EXERCISE DESCRIPTION >> A verbatim copy of each record is required.

DATASET RECORDS START

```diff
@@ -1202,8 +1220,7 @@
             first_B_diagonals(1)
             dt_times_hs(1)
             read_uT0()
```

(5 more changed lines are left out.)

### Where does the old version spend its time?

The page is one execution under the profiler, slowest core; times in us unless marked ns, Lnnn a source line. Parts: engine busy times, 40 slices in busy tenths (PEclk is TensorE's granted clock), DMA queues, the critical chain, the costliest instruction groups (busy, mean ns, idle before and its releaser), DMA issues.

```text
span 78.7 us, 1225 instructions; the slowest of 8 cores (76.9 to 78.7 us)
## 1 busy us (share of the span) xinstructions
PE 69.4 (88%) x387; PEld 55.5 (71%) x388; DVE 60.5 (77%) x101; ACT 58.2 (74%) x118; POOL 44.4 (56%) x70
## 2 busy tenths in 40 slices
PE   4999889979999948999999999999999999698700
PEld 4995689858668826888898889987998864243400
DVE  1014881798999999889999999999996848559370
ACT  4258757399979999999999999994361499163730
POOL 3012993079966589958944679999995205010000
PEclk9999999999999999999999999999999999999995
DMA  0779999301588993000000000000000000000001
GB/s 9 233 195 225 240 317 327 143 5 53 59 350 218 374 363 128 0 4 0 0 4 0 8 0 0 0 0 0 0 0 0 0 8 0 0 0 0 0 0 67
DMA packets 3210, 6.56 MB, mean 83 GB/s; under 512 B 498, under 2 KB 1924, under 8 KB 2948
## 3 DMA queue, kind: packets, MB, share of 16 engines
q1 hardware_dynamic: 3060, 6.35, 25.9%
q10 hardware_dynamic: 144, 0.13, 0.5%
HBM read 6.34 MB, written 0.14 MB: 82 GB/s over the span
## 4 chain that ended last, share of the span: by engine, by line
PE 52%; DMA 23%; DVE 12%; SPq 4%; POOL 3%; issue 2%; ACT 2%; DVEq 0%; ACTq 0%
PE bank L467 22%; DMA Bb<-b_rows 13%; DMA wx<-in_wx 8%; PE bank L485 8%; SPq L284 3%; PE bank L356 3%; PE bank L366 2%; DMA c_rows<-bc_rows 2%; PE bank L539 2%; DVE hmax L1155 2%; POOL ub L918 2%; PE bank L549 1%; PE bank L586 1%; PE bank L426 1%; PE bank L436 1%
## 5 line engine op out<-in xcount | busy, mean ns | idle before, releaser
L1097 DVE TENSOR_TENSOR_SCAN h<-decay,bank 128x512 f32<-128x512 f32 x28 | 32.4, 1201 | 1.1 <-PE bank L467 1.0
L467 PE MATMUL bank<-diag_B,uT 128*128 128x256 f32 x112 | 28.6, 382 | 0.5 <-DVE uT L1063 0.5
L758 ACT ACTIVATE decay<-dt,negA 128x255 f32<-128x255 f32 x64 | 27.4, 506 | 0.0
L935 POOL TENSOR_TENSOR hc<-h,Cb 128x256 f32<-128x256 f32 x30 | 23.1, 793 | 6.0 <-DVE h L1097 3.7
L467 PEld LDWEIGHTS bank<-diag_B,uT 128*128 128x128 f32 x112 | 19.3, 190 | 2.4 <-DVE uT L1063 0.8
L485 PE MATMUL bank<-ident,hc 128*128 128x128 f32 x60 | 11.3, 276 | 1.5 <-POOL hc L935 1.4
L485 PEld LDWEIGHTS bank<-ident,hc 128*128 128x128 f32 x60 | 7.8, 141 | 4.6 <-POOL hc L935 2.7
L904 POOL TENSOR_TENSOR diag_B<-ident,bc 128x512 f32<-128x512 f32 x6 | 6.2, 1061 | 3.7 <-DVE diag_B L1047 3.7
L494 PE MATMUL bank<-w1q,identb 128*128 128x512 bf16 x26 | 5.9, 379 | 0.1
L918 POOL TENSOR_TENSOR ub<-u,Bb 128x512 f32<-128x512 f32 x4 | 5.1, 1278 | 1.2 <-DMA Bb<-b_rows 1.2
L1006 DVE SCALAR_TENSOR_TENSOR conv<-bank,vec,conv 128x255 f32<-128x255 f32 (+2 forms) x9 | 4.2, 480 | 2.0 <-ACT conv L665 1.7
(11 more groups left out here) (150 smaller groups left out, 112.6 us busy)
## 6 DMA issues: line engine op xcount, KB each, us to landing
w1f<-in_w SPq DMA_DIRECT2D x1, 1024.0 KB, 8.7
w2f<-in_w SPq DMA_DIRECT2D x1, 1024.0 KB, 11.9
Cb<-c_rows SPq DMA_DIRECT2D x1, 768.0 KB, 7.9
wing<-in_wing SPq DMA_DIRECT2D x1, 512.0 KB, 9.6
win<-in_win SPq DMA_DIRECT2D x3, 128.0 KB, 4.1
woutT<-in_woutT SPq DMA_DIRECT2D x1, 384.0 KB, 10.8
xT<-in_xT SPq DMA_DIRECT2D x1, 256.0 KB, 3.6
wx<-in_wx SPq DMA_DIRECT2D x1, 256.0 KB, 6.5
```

DATASET RECORDS END

SOLUTION TO THE PROBLEM >>
```diff
@@ -1202,8 +1220,7 @@
             first_B_diagonals(1)
             dt_times_hs(1)
             read_uT0()
```

(5 more changed lines are left out.)

### Where does the old version spend its time?

The page is one execution under the profiler, slowest core; times in us unless marked ns, Lnnn a source line. Parts: engine busy times, 40 slices in busy tenths (PEclk is TensorE's granted clock), DMA queues, the critical chain, the costliest instruction groups (busy, mean ns, idle before and its releaser), DMA issues.

```text
span 78.7 us, 1225 instructions; the slowest of 8 cores (76.9 to 78.7 us)
## 1 busy us (share of the span) xinstructions
PE 69.4 (88%) x387; PEld 55.5 (71%) x388; DVE 60.5 (77%) x101; ACT 58.2 (74%) x118; POOL 44.4 (56%) x70
## 2 busy tenths in 40 slices
PE   4999889979999948999999999999999999698700
PEld 4995689858668826888898889987998864243400
DVE  1014881798999999889999999999996848559370
ACT  4258757399979999999999999994361499163730
POOL 3012993079966589958944679999995205010000
PEclk9999999999999999999999999999999999999995
DMA  0779999301588993000000000000000000000001
GB/s 9 233 195 225 240 317 327 143 5 53 59 350 218 374 363 128 0 4 0 0 4 0 8 0 0 0 0 0 0 0 0 0 8 0 0 0 0 0 0 67
DMA packets 3210, 6.56 MB, mean 83 GB/s; under 512 B 498, under 2 KB 1924, under 8 KB 2948
## 3 DMA queue, kind: packets, MB, share of 16 engines
q1 hardware_dynamic: 3060, 6.35, 25.9%
q10 hardware_dynamic: 144, 0.13, 0.5%
HBM read 6.34 MB, written 0.14 MB: 82 GB/s over the span
## 4 chain that ended last, share of the span: by engine, by line
PE 52%; DMA 23%; DVE 12%; SPq 4%; POOL 3%; issue 2%; ACT 2%; DVEq 0%; ACTq 0%
PE bank L467 22%; DMA Bb<-b_rows 13%; DMA wx<-in_wx 8%; PE bank L485 8%; SPq L284 3%; PE bank L356 3%; PE bank L366 2%; DMA c_rows<-bc_rows 2%; PE bank L539 2%; DVE hmax L1155 2%; POOL ub L918 2%; PE bank L549 1%; PE bank L586 1%; PE bank L426 1%; PE bank L436 1%
## 5 line engine op out<-in xcount | busy, mean ns | idle before, releaser
L1097 DVE TENSOR_TENSOR_SCAN h<-decay,bank 128x512 f32<-128x512 f32 x28 | 32.4, 1201 | 1.1 <-PE bank L467 1.0
L467 PE MATMUL bank<-diag_B,uT 128*128 128x256 f32 x112 | 28.6, 382 | 0.5 <-DVE uT L1063 0.5
L758 ACT ACTIVATE decay<-dt,negA 128x255 f32<-128x255 f32 x64 | 27.4, 506 | 0.0
L935 POOL TENSOR_TENSOR hc<-h,Cb 128x256 f32<-128x256 f32 x30 | 23.1, 793 | 6.0 <-DVE h L1097 3.7
L467 PEld LDWEIGHTS bank<-diag_B,uT 128*128 128x128 f32 x112 | 19.3, 190 | 2.4 <-DVE uT L1063 0.8
L485 PE MATMUL bank<-ident,hc 128*128 128x128 f32 x60 | 11.3, 276 | 1.5 <-POOL hc L935 1.4
L485 PEld LDWEIGHTS bank<-ident,hc 128*128 128x128 f32 x60 | 7.8, 141 | 4.6 <-POOL hc L935 2.7
L904 POOL TENSOR_TENSOR diag_B<-ident,bc 128x512 f32<-128x512 f32 x6 | 6.2, 1061 | 3.7 <-DVE diag_B L1047 3.7
L494 PE MATMUL bank<-w1q,identb 128*128 128x512 bf16 x26 | 5.9, 379 | 0.1
L918 POOL TENSOR_TENSOR ub<-u,Bb 128x512 f32<-128x512 f32 x4 | 5.1, 1278 | 1.2 <-DMA Bb<-b_rows 1.2
L1006 DVE SCALAR_TENSOR_TENSOR conv<-bank,vec,conv 128x255 f32<-128x255 f32 (+2 forms) x9 | 4.2, 480 | 2.0 <-ACT conv L665 1.7
(11 more groups left out here) (150 smaller groups left out, 112.6 us busy)
## 6 DMA issues: line engine op xcount, KB each, us to landing
w1f<-in_w SPq DMA_DIRECT2D x1, 1024.0 KB, 8.7
w2f<-in_w SPq DMA_DIRECT2D x1, 1024.0 KB, 11.9
Cb<-c_rows SPq DMA_DIRECT2D x1, 768.0 KB, 7.9
wing<-in_wing SPq DMA_DIRECT2D x1, 512.0 KB, 9.6
win<-in_win SPq DMA_DIRECT2D x3, 128.0 KB, 4.1
woutT<-in_woutT SPq DMA_DIRECT2D x1, 384.0 KB, 10.8
xT<-in_xT SPq DMA_DIRECT2D x1, 256.0 KB, 3.6
wx<-in_wx SPq DMA_DIRECT2D x1, 256.0 KB, 6.5
```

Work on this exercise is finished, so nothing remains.